### [Work task]
Answer with a number only, stating how many lines of the records hold the word "change".

Entries supplied Start Marker

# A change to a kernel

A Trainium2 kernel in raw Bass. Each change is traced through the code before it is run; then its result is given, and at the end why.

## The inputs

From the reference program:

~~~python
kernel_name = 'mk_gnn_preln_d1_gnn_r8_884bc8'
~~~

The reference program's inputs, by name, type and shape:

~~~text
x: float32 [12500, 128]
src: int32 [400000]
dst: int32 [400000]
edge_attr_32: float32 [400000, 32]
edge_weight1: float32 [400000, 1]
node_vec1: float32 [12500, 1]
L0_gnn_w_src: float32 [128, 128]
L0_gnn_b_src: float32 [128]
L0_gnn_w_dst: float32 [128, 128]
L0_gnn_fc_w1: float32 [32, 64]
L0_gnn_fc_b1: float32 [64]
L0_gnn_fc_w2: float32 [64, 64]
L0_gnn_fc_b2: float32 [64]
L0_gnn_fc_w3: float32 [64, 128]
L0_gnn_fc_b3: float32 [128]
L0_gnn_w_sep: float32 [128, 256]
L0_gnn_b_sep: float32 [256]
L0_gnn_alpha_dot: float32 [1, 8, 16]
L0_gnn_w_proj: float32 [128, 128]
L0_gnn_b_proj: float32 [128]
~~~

Entries supplied End Marker

### [Response for this exercise]
2